[Records from a data source]
◇ ◇ ◇
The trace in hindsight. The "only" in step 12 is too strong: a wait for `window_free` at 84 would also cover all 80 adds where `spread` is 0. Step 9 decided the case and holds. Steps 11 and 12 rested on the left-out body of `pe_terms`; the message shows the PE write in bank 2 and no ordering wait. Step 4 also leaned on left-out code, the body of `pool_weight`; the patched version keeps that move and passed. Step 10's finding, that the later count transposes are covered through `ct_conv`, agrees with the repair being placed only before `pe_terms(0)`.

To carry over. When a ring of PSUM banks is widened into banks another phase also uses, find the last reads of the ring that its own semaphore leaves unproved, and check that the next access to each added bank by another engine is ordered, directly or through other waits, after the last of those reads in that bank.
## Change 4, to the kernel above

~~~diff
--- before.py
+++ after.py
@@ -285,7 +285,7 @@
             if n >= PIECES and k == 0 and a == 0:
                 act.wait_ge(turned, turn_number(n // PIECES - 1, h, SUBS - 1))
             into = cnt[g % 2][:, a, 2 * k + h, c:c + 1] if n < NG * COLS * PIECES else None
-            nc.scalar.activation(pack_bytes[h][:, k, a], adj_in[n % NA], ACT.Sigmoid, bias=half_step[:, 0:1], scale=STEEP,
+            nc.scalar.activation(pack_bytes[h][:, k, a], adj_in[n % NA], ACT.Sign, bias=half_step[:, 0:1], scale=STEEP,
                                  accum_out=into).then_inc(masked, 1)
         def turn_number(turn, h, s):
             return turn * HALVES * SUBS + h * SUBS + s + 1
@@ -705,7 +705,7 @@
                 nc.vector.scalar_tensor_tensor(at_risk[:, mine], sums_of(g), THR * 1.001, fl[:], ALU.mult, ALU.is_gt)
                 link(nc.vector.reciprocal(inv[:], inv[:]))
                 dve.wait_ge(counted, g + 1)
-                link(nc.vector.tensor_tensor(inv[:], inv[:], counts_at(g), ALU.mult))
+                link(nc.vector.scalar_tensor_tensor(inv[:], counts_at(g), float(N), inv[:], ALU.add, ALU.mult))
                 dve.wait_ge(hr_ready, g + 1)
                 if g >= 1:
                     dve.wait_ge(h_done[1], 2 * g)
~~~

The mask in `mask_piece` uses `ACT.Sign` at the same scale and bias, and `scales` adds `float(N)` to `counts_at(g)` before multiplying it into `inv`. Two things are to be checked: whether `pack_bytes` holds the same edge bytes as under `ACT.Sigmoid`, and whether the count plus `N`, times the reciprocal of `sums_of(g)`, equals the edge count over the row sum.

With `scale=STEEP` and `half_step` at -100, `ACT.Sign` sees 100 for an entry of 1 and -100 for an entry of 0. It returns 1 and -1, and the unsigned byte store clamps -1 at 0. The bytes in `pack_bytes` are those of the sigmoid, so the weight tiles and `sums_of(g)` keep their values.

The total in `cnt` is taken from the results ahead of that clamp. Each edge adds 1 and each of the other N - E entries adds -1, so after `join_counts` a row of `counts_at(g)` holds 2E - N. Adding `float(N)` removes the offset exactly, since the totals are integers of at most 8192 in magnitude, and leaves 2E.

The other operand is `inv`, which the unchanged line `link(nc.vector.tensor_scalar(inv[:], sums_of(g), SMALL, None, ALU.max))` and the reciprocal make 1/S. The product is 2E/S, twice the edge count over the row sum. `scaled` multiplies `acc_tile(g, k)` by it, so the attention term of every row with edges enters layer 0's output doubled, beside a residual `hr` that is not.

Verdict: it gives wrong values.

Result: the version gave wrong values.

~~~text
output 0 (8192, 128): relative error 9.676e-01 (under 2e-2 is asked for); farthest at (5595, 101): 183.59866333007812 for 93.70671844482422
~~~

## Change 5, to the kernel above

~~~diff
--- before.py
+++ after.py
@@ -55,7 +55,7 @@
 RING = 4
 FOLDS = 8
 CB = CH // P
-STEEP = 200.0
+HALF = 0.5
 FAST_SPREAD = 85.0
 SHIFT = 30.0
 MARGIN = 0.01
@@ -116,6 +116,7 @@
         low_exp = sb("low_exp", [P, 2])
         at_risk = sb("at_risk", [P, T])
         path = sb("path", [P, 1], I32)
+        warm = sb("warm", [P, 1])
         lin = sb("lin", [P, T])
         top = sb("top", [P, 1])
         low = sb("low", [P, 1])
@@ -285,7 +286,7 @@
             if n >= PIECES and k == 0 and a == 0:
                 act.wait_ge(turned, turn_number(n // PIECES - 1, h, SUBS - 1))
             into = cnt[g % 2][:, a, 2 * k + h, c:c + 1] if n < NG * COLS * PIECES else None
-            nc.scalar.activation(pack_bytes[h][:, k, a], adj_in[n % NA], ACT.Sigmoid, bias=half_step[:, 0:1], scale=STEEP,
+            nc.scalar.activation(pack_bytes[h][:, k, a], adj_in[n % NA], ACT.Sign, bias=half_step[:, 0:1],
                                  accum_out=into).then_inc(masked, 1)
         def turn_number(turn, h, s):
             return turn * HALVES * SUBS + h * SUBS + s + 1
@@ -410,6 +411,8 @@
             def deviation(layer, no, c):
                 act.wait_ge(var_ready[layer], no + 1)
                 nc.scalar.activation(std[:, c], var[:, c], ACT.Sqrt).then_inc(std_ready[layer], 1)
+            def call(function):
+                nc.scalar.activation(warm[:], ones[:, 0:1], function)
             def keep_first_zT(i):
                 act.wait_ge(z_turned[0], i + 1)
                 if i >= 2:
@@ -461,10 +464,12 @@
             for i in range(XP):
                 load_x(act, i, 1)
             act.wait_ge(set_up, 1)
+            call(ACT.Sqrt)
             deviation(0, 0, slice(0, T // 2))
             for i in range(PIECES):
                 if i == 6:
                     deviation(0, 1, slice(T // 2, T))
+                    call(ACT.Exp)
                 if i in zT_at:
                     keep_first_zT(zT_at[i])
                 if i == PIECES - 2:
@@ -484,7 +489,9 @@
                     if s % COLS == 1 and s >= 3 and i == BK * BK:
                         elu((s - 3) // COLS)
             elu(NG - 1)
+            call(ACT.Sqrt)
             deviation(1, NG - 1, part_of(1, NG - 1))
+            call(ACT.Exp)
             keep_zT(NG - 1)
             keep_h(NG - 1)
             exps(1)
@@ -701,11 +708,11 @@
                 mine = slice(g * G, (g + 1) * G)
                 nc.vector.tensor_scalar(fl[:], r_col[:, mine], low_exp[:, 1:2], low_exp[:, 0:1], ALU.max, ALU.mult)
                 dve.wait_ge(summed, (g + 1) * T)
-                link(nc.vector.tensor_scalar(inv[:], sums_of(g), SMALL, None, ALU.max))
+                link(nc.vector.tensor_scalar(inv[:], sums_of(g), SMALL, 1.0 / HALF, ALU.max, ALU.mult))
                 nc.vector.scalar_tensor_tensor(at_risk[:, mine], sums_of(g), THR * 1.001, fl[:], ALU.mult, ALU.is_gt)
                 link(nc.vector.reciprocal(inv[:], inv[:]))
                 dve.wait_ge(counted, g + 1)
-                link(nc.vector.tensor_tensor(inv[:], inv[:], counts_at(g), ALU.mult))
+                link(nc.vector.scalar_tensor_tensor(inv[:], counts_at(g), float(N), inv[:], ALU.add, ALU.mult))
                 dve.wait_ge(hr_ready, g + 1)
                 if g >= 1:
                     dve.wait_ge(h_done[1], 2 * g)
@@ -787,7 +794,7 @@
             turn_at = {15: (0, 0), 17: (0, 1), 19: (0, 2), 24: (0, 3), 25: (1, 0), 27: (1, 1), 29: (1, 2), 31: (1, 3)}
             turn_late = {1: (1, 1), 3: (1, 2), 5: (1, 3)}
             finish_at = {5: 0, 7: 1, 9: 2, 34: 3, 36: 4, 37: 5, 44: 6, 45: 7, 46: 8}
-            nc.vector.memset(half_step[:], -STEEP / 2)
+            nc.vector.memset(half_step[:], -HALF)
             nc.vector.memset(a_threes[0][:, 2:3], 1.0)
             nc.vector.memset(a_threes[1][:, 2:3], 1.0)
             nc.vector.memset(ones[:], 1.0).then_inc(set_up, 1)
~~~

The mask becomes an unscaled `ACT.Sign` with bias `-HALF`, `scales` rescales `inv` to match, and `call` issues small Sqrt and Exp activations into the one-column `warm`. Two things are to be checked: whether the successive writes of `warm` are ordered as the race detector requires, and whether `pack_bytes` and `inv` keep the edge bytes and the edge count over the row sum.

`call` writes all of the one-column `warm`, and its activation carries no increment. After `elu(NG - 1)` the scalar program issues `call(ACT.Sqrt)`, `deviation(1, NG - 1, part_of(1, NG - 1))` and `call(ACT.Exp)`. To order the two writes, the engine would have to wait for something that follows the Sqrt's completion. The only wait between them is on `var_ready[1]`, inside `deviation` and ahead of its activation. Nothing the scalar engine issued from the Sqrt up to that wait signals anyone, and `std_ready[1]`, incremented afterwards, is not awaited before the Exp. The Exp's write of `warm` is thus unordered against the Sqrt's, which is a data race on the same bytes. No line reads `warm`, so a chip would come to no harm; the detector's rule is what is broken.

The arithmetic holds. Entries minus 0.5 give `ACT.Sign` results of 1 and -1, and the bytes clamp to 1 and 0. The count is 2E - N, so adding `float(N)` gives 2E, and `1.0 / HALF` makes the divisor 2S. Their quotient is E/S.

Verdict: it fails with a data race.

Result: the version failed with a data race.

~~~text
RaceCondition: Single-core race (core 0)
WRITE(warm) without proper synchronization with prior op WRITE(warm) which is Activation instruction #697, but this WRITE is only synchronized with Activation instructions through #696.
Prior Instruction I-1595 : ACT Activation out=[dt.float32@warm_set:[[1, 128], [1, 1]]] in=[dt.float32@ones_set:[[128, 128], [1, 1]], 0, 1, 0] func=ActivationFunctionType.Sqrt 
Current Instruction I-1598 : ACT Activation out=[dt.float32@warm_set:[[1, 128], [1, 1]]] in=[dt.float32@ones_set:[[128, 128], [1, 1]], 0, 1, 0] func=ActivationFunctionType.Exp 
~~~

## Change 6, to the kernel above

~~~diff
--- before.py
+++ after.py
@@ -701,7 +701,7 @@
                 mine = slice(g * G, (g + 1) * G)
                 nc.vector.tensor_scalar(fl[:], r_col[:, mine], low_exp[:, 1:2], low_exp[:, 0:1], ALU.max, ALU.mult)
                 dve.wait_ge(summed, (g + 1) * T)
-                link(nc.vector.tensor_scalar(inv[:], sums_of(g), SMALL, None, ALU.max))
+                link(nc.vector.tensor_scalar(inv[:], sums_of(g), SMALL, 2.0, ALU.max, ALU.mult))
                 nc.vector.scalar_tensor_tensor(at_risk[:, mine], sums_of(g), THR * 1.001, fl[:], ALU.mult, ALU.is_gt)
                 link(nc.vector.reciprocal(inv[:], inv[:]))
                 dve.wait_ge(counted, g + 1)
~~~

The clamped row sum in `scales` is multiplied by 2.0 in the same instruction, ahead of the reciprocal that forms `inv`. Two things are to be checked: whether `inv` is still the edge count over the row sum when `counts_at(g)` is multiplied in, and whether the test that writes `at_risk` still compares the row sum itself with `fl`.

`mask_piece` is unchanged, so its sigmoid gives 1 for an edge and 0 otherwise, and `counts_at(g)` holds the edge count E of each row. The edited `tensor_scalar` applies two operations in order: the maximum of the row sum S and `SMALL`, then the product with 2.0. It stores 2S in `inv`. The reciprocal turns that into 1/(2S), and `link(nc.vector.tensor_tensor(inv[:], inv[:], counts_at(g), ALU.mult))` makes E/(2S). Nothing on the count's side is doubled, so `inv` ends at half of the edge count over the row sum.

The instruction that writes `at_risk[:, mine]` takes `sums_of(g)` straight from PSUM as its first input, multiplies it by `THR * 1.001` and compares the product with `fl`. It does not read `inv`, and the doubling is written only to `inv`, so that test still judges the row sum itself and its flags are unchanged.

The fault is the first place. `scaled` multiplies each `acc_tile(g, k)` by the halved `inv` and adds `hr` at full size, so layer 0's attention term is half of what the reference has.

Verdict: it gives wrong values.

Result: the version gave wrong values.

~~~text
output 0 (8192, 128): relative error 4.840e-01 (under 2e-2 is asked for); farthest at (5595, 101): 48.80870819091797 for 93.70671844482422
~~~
◇ ◇ ◇
What is being asked
Go through the entries and filter for lines holding the word "output"; copy each match.

Exercise solution
The other operand is `inv`, which the unchanged line `link(nc.vector.tensor_scalar(inv[:], sums_of(g), SMALL, None, ALU.max))` and the reciprocal make 1/S. The product is 2E/S, twice the edge count over the row sum. `scaled` multiplies `acc_tile(g, k)` by it, so the attention term of every row with edges enters layer 0's output doubled, beside a residual `hr` that is not.
output 0 (8192, 128): relative error 9.676e-01 (under 2e-2 is asked for); farthest at (5595, 101): 183.59866333007812 for 93.70671844482422
output 0 (8192, 128): relative error 4.840e-01 (under 2e-2 is asked for); farthest at (5595, 101): 48.80870819091797 for 93.70671844482422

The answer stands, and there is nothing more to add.